By Prof Albert Sanchez-Graells, Professor of Economic Law (University of Bristol Law School).
Blockchain or, more generally, decentralised ledger technologies (DLTs), are capturing the attention of policymakers. ‘Blockchain’ has become shorthand to refer to technology usually identified with the properties of a decentralised, trustless and immutable (or at least, tamper-proof) mechanism for information verification and recording that can enable self-executing digital transactions between anonymous parties (‘smart contracts’).
Blockchain’s touted tamper-proofness and potential to enable smart contracts are driving initiatives that seek to create automated ‘trust in trustless environments’ for public sector use cases, in particular concerning activities highly-exposed to corruption risks and/or the automation of administrative procedures devoid of discretion.
There are high economic stakes at play in public procurement—which represents around 12% of GDP and over a third of public expenditure in OECD countries, and even higher proportions in other economies.
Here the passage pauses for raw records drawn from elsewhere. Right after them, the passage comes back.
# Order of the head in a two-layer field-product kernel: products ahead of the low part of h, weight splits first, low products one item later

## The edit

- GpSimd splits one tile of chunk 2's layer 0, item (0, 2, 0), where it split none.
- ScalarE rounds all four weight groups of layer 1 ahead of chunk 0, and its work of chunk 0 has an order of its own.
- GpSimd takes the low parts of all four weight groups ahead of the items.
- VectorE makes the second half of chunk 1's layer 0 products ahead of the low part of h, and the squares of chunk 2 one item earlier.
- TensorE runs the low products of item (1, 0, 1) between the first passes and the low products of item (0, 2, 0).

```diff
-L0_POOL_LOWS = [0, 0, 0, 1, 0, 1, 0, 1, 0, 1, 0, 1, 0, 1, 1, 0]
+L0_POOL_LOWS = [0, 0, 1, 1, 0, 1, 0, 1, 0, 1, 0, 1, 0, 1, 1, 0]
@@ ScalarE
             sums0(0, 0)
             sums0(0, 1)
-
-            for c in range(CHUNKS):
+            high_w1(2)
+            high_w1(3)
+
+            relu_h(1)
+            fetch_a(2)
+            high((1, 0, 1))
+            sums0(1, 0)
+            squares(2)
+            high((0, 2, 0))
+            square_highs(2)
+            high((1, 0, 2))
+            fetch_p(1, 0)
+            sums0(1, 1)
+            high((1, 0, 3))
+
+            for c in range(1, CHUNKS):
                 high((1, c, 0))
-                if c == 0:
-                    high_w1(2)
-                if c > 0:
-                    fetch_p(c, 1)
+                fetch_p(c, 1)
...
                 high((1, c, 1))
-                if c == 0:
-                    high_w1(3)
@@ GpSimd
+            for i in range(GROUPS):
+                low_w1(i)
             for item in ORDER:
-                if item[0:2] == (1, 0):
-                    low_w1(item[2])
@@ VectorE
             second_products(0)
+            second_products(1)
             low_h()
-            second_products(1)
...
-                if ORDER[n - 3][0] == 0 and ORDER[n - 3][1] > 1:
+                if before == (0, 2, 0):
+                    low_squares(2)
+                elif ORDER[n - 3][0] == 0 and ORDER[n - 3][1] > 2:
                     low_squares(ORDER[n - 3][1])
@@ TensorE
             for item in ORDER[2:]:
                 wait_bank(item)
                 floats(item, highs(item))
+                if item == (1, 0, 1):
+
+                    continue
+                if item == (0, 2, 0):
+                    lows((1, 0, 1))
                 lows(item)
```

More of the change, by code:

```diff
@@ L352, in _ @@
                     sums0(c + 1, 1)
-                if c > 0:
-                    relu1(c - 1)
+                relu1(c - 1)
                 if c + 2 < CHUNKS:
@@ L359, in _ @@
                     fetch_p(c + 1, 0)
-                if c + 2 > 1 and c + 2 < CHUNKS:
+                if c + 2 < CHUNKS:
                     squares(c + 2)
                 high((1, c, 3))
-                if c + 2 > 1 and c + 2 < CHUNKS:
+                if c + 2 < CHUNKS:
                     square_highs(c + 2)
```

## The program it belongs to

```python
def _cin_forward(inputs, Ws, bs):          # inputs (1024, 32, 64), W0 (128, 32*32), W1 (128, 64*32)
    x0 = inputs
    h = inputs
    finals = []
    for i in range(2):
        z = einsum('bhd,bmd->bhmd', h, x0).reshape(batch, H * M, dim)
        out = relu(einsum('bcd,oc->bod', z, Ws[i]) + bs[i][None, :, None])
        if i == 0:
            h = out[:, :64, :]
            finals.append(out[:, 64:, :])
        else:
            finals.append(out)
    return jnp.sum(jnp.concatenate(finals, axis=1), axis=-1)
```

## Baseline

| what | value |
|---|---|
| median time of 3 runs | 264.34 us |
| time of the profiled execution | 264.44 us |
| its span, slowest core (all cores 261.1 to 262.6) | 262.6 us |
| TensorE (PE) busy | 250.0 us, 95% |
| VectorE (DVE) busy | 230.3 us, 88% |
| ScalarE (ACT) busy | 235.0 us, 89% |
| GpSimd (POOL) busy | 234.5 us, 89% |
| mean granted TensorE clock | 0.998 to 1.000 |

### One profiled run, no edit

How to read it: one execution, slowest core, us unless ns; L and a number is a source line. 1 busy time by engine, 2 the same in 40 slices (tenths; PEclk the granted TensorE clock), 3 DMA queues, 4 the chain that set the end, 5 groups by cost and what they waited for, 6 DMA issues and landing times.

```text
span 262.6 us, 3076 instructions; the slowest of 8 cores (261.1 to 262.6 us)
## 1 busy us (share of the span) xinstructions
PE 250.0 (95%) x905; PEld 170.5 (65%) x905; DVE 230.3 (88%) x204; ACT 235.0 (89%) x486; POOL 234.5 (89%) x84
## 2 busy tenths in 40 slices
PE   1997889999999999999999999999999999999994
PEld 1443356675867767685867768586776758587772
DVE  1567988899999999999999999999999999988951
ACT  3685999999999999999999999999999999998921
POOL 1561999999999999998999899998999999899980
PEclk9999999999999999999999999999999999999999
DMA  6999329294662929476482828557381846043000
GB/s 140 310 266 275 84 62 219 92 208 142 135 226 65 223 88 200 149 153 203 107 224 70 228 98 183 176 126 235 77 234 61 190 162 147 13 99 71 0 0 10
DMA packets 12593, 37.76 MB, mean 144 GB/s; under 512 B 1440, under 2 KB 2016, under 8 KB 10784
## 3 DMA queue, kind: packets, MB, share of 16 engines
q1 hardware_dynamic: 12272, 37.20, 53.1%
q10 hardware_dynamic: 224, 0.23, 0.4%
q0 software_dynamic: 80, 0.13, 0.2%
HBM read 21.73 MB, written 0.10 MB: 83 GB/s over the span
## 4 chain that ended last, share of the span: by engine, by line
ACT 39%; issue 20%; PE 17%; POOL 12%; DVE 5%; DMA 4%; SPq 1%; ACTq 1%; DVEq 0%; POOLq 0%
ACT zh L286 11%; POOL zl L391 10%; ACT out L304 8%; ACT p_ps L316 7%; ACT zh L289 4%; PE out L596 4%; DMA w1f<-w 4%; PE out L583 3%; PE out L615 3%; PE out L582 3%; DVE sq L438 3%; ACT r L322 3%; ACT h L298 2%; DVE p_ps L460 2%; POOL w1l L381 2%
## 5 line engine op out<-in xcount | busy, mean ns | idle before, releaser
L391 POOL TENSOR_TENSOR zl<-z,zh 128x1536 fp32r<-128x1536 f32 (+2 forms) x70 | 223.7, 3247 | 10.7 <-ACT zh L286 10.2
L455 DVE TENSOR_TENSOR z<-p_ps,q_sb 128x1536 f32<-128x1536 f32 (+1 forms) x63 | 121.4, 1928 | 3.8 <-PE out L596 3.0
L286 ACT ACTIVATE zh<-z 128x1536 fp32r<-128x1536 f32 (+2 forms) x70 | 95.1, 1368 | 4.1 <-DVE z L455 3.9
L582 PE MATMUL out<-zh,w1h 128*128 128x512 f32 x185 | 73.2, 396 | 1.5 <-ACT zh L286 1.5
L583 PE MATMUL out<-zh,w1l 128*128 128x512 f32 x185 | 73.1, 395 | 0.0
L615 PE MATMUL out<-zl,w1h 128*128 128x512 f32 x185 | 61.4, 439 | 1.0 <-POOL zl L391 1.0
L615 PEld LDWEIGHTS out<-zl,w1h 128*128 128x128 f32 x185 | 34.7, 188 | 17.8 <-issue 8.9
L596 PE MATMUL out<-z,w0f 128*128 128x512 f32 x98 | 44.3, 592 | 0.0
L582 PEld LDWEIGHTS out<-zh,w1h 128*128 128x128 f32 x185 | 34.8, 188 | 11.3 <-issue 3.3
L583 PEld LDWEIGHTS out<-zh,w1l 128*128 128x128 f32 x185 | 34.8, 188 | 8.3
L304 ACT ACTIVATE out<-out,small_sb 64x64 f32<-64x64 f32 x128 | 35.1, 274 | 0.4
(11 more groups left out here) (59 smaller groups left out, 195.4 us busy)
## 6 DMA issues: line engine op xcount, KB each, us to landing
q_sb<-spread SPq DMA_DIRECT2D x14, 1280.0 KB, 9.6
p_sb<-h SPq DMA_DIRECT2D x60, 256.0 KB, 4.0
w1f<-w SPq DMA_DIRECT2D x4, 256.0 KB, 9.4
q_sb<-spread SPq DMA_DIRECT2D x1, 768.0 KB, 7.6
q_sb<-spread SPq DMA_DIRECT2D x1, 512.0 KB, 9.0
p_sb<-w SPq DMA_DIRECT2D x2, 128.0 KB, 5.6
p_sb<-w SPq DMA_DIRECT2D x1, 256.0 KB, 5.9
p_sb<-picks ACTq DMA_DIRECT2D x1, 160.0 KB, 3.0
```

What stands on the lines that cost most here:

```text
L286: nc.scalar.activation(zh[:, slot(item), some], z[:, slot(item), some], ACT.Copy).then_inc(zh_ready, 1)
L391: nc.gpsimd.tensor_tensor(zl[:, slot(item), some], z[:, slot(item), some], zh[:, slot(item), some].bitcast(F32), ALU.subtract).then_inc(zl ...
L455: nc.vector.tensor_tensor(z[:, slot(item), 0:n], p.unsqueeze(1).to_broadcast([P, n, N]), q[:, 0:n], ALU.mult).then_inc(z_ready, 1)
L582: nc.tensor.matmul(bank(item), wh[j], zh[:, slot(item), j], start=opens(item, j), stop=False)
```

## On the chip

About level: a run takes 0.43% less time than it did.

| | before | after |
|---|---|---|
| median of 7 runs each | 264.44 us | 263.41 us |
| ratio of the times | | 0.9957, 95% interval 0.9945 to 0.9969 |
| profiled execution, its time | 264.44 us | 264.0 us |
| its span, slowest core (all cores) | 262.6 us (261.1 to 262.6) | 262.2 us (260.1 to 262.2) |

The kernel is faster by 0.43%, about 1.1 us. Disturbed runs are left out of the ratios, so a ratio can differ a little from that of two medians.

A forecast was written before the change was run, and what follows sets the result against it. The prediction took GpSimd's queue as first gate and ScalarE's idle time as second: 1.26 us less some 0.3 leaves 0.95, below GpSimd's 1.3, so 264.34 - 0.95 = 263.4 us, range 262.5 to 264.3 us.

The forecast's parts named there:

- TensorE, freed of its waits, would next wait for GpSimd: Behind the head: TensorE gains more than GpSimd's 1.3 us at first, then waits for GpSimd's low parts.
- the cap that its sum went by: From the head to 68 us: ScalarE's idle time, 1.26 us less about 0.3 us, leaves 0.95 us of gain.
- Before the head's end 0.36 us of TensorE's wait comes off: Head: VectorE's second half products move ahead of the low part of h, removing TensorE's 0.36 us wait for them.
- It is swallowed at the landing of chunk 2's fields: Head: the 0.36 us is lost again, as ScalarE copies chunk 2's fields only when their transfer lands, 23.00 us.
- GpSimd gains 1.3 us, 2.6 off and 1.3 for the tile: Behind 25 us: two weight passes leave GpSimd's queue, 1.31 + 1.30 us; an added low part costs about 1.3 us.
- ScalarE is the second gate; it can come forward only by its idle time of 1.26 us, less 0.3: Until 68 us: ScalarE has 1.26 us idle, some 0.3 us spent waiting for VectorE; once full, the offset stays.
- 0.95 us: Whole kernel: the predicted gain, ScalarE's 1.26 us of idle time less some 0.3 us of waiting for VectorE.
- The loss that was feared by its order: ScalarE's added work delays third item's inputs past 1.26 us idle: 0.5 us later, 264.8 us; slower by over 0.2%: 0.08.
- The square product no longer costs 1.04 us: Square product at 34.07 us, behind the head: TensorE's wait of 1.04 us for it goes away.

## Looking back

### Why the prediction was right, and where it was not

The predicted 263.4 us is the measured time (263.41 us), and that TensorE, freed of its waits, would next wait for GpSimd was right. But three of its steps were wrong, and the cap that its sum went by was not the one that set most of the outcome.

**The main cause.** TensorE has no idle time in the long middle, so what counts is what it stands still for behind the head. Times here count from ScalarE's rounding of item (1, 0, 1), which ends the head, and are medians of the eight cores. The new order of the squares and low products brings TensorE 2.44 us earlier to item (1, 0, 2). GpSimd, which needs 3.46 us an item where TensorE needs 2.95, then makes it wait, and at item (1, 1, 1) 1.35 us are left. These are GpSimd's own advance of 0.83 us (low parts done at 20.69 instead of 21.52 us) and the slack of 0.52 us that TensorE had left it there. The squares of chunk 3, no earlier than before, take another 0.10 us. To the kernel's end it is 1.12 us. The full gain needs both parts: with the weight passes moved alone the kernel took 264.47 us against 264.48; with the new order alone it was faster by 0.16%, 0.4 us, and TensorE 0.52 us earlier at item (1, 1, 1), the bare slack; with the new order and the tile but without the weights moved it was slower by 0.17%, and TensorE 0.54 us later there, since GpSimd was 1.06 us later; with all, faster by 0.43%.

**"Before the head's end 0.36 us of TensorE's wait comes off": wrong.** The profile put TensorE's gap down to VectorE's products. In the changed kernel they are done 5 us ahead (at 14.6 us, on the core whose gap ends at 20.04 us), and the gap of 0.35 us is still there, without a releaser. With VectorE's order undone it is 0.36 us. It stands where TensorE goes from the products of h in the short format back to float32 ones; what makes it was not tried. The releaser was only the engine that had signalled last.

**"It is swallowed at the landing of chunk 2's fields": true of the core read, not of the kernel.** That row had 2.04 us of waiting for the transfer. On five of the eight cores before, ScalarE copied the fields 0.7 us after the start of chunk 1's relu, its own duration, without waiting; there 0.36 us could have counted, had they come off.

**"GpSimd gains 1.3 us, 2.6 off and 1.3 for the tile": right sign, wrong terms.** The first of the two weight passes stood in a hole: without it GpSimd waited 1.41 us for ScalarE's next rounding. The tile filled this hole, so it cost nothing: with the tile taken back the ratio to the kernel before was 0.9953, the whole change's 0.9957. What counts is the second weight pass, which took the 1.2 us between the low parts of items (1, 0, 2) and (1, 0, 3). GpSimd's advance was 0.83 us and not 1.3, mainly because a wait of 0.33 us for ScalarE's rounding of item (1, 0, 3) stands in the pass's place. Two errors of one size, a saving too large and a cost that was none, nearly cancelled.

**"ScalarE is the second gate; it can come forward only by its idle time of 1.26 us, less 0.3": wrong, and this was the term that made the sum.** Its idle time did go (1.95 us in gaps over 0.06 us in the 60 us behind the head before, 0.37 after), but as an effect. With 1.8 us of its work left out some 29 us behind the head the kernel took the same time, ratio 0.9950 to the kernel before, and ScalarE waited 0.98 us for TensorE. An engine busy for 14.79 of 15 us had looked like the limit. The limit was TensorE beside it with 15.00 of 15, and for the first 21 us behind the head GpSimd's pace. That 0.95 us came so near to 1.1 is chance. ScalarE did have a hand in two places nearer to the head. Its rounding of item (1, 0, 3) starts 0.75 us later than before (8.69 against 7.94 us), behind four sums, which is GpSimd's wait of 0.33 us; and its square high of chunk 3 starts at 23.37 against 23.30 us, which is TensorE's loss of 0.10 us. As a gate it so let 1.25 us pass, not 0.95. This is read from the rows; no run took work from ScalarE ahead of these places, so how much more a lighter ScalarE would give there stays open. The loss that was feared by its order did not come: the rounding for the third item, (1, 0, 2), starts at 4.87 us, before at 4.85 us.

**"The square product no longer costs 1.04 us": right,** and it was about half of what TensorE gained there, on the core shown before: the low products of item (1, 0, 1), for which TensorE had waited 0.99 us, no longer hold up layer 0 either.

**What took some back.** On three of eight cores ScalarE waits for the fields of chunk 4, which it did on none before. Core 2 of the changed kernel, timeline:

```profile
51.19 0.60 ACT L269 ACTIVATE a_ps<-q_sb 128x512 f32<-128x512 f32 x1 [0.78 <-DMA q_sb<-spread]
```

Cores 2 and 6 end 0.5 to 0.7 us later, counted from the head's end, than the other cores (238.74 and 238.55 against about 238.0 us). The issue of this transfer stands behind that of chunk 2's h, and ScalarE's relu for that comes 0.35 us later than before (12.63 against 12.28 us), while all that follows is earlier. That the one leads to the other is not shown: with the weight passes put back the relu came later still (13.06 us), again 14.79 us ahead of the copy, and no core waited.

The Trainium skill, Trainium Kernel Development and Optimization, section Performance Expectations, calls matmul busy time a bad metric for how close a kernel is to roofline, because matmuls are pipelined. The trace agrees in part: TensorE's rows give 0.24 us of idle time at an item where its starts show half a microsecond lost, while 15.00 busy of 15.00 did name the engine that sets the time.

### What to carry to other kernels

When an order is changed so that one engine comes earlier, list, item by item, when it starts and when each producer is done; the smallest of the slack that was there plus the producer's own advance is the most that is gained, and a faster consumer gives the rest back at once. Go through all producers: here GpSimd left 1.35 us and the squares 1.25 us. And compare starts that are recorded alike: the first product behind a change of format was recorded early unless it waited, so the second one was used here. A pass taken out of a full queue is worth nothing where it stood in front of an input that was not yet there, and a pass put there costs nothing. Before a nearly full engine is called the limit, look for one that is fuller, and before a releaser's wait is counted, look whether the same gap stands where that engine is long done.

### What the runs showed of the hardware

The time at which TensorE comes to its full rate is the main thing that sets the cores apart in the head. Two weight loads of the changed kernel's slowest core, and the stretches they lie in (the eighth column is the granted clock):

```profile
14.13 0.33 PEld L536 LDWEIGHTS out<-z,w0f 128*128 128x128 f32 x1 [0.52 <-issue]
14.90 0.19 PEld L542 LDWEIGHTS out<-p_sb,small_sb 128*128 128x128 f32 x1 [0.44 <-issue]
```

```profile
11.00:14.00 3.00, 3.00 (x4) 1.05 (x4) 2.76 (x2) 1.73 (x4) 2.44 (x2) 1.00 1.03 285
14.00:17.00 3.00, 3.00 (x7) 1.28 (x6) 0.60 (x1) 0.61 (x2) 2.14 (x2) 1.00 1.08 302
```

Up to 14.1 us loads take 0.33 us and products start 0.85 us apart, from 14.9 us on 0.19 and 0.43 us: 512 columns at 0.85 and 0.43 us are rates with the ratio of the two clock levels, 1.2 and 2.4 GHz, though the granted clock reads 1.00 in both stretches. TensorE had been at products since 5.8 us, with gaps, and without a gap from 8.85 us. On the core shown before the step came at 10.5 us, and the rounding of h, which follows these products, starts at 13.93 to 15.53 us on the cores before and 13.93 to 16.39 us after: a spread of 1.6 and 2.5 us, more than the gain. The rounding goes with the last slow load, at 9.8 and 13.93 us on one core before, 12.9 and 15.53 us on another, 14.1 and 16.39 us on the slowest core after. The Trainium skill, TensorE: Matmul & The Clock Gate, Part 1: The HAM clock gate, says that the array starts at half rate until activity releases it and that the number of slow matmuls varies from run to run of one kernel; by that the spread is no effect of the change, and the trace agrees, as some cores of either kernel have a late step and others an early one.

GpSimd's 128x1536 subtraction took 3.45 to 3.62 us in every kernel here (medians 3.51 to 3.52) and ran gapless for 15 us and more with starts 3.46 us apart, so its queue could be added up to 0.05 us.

Coupled with the growing (over)reliance of policymakers on business consultants, the hype around blockchain—and, more generally, about public procurement 4.0—is perhaps particularly intense in this field of GovTech and RegTech.
Some legal scholars are rather optimistically jumping on the ‘disruptive technologies bandwagon’ and identifying blockchain as a main tool to increase the probity and efficiency of procurement governance at a national level.1 Some officially-backed ‘visions for the future’ go as far as promising blockchain-supported global e-procurement platforms capable of covering the entirety of procurement transactions carried out worldwide.
This is creating a set of expectations about how blockchain will revolutionise public procurement governance that does not translate into real action. Even further, I submit, blockchain is and will remain structurally inapt to generate such a governance revolution, for several reasons. (more…)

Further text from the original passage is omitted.